Exercise objective — Show every line in the entries below where the word "gains" appears.

Input material —
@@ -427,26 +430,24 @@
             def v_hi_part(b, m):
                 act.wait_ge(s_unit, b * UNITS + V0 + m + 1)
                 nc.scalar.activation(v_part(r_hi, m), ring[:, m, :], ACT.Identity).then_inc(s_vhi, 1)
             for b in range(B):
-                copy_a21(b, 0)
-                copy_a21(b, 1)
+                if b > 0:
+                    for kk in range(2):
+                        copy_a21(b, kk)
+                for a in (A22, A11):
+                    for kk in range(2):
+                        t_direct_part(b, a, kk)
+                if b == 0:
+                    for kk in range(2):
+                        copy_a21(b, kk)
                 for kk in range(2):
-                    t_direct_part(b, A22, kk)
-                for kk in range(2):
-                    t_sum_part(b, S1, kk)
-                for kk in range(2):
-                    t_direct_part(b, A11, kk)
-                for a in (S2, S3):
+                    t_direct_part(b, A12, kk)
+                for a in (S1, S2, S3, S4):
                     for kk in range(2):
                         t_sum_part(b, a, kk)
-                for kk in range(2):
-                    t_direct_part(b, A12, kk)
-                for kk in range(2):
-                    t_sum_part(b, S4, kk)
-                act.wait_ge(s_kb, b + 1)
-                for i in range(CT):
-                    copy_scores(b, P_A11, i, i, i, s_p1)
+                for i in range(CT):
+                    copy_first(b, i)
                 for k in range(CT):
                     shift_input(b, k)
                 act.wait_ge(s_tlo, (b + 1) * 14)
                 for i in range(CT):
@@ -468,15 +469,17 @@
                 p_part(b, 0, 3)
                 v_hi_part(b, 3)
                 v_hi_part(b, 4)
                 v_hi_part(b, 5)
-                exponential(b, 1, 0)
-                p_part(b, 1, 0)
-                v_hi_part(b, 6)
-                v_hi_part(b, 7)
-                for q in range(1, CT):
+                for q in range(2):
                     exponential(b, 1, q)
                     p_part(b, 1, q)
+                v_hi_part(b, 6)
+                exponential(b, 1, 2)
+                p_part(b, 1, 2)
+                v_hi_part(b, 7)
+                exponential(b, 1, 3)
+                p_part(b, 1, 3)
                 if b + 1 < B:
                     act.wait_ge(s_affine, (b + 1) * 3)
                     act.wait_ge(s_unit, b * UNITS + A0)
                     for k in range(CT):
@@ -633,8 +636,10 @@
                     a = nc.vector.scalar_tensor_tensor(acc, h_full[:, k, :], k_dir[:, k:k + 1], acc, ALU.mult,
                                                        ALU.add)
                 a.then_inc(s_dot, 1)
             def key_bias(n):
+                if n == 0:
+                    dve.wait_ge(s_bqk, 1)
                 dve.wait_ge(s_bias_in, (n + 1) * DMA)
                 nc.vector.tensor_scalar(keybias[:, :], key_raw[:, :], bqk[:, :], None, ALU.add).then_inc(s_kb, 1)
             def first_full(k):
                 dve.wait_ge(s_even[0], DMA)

---

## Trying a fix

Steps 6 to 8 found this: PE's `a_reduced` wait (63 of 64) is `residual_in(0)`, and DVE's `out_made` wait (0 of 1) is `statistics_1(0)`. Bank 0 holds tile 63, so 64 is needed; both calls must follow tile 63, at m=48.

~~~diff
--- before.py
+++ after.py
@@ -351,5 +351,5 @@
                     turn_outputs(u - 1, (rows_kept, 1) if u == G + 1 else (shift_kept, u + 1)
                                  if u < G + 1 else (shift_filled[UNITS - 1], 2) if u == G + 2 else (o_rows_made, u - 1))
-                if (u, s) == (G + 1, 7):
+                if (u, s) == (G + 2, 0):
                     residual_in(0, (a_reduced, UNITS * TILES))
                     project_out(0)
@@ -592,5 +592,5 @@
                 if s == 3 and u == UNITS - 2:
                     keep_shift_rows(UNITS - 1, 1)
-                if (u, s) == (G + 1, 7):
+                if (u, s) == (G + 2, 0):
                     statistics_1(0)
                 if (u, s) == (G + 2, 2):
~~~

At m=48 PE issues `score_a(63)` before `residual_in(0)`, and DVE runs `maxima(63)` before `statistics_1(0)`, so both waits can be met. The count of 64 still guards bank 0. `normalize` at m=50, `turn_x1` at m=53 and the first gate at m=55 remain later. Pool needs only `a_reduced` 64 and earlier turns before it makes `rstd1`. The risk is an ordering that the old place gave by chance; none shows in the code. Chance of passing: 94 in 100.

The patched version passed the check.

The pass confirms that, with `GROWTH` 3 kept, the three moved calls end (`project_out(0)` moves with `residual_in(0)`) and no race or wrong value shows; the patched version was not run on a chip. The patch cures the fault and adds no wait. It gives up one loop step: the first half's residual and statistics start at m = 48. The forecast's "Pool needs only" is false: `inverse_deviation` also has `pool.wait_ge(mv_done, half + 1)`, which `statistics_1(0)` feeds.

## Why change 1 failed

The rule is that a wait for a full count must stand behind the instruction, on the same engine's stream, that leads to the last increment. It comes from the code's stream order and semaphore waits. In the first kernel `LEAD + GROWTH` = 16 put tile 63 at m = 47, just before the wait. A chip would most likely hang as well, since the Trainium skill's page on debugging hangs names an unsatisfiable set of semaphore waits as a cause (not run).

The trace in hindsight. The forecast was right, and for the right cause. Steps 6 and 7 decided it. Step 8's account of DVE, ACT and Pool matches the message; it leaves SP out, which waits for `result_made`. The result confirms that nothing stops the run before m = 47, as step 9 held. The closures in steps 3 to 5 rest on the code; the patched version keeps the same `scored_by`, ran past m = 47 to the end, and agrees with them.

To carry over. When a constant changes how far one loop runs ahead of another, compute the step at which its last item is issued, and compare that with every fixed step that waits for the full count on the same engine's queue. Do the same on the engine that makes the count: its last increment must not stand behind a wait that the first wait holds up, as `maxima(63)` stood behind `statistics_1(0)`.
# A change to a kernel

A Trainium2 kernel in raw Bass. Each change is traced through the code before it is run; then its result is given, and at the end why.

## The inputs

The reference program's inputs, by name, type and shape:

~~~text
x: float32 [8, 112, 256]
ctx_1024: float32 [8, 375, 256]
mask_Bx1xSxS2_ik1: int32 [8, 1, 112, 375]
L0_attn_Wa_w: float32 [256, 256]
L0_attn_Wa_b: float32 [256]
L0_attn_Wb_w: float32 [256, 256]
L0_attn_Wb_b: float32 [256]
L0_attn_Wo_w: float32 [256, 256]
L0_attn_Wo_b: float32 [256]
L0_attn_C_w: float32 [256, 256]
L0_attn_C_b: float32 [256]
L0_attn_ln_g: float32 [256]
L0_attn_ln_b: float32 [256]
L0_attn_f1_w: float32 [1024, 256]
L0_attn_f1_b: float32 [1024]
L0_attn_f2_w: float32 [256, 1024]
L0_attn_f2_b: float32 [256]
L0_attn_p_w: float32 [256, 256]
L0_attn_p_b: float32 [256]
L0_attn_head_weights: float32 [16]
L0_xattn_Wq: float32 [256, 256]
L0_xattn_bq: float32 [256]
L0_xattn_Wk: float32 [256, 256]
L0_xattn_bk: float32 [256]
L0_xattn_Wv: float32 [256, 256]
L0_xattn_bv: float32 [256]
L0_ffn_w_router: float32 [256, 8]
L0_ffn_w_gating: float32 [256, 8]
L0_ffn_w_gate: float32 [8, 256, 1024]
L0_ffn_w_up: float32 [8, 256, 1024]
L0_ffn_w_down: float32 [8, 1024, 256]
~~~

...

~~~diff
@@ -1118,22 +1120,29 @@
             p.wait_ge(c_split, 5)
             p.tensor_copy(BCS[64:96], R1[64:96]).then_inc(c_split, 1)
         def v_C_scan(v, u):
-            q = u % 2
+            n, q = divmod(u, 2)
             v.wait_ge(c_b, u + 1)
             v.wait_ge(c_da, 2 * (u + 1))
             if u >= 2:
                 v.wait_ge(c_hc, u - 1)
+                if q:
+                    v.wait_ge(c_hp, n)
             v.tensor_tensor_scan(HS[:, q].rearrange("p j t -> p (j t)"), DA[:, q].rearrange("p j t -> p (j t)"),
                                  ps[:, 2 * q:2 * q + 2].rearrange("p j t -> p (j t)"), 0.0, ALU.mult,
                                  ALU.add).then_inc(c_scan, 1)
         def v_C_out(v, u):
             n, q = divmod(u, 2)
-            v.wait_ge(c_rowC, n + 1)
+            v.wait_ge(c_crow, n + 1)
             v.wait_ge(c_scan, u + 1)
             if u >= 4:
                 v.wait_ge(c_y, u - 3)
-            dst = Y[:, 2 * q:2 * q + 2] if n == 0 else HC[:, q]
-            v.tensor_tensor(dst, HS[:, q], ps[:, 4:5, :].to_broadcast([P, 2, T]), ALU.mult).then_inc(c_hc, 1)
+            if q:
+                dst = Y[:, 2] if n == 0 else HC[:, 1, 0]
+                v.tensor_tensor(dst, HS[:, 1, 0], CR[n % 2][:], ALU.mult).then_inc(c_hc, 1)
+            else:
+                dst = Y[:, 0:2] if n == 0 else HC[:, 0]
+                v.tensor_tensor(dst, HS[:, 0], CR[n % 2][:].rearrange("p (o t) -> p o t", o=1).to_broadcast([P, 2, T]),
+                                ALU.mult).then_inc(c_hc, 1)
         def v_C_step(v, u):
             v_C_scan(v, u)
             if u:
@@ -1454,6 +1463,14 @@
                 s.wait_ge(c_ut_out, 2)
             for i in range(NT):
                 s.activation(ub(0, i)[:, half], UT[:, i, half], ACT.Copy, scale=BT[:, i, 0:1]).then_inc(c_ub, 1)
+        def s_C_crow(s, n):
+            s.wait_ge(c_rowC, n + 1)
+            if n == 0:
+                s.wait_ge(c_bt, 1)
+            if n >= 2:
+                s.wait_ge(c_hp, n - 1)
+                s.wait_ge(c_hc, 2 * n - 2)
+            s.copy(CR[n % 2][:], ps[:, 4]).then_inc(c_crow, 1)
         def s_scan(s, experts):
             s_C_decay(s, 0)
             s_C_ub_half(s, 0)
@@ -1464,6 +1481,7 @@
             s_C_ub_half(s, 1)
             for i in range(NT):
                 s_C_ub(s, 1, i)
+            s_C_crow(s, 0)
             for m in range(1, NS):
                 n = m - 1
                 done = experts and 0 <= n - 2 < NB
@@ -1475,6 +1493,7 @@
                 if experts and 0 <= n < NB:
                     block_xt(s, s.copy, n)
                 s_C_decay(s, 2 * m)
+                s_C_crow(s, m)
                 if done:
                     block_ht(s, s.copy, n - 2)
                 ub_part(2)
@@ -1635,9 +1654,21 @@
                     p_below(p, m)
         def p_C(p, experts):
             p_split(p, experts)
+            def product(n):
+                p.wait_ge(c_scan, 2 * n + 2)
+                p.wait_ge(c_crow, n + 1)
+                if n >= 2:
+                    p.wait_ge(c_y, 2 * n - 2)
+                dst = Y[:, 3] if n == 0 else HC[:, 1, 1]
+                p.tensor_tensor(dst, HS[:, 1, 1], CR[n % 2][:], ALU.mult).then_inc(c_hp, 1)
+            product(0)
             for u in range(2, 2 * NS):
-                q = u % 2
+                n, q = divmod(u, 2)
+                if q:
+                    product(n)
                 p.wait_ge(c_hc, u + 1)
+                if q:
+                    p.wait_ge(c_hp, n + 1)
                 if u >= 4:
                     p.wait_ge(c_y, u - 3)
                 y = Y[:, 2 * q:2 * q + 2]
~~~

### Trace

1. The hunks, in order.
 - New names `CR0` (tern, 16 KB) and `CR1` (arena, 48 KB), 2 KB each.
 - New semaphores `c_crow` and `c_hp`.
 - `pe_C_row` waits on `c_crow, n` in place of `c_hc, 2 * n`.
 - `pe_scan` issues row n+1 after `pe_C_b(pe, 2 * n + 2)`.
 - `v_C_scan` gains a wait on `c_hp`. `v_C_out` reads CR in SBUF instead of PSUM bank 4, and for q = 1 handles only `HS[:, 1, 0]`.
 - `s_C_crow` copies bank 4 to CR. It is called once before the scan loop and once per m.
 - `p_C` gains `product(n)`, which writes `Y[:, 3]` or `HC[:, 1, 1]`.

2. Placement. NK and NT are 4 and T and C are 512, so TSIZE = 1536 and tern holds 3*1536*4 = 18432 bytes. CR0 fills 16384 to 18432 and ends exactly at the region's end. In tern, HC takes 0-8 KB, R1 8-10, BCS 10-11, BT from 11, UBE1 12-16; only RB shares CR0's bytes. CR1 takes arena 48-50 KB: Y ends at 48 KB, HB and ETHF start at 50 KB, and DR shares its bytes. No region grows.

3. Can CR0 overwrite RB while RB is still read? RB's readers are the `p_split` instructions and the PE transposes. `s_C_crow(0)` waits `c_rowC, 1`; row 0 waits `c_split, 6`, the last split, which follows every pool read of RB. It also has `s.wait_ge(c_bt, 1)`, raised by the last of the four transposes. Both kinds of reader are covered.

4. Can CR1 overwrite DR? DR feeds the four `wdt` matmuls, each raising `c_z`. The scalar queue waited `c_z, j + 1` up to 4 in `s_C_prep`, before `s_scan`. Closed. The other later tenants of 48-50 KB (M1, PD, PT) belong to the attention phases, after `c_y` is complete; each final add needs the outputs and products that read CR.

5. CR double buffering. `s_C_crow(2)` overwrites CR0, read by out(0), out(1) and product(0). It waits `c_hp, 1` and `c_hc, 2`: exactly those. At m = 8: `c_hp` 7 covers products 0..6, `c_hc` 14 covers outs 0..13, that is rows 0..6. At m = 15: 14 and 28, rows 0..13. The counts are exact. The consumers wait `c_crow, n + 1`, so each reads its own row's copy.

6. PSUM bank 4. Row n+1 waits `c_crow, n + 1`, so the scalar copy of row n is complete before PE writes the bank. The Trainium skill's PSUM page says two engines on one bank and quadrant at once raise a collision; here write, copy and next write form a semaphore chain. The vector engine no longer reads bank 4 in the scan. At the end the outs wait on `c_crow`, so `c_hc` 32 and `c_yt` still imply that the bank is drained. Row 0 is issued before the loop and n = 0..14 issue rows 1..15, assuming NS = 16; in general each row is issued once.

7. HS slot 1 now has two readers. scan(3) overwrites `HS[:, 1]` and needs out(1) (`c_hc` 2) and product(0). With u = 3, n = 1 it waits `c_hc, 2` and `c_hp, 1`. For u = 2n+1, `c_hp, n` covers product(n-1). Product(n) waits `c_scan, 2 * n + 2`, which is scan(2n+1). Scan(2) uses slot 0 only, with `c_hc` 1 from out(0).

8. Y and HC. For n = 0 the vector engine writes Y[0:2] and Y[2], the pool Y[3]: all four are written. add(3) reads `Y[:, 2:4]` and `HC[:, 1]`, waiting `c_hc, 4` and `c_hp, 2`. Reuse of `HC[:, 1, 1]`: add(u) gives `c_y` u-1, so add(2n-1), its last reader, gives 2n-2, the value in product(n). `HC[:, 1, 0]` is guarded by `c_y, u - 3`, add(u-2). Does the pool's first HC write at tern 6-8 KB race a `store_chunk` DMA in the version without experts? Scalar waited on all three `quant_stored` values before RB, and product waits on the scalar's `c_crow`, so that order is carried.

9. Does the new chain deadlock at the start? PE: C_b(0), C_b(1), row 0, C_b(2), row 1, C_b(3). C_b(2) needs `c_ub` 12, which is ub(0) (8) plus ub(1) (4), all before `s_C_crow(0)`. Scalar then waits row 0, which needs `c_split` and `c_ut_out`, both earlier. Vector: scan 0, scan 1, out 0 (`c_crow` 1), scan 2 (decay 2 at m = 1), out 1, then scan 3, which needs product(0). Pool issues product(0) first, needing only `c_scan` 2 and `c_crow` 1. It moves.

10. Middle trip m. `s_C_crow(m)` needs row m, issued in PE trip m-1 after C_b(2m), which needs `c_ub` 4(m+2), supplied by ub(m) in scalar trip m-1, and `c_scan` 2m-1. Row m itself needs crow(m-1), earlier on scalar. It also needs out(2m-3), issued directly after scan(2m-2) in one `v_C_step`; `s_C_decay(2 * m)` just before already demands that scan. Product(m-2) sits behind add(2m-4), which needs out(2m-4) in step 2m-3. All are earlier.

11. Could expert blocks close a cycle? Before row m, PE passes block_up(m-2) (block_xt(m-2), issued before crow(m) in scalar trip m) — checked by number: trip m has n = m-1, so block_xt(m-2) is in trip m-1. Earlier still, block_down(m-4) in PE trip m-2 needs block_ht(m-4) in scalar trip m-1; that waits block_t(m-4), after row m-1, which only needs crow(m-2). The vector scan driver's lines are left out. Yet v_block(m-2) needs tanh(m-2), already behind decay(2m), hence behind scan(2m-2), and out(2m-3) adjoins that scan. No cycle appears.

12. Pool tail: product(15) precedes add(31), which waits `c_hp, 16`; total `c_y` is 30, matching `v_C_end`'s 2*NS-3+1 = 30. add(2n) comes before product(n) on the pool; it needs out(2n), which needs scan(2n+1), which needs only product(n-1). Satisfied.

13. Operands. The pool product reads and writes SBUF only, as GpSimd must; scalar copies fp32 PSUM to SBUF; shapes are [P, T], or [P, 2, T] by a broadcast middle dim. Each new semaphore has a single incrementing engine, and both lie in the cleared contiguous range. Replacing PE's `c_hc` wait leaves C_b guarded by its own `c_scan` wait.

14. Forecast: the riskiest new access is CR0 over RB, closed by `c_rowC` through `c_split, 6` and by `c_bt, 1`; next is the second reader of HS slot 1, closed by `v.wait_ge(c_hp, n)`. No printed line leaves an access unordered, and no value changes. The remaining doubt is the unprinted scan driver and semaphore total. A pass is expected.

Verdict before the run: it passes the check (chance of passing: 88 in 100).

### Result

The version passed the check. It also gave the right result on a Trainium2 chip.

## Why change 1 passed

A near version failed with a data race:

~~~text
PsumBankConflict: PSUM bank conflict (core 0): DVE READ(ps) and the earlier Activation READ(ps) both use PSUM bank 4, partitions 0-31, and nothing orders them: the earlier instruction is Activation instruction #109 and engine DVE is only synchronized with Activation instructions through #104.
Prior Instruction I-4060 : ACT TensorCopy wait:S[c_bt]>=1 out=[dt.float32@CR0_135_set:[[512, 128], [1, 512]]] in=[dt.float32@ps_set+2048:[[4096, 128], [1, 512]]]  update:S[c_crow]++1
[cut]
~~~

Answer below —
 - `v_C_scan` gains a wait on `c_hp`. `v_C_out` reads CR in SBUF instead of PSUM bank 4, and for q = 1 handles only `HS[:, 1, 0]`.
 - `p_C` gains `product(n)`, which writes `Y[:, 3]` or `HC[:, 1, 1]`.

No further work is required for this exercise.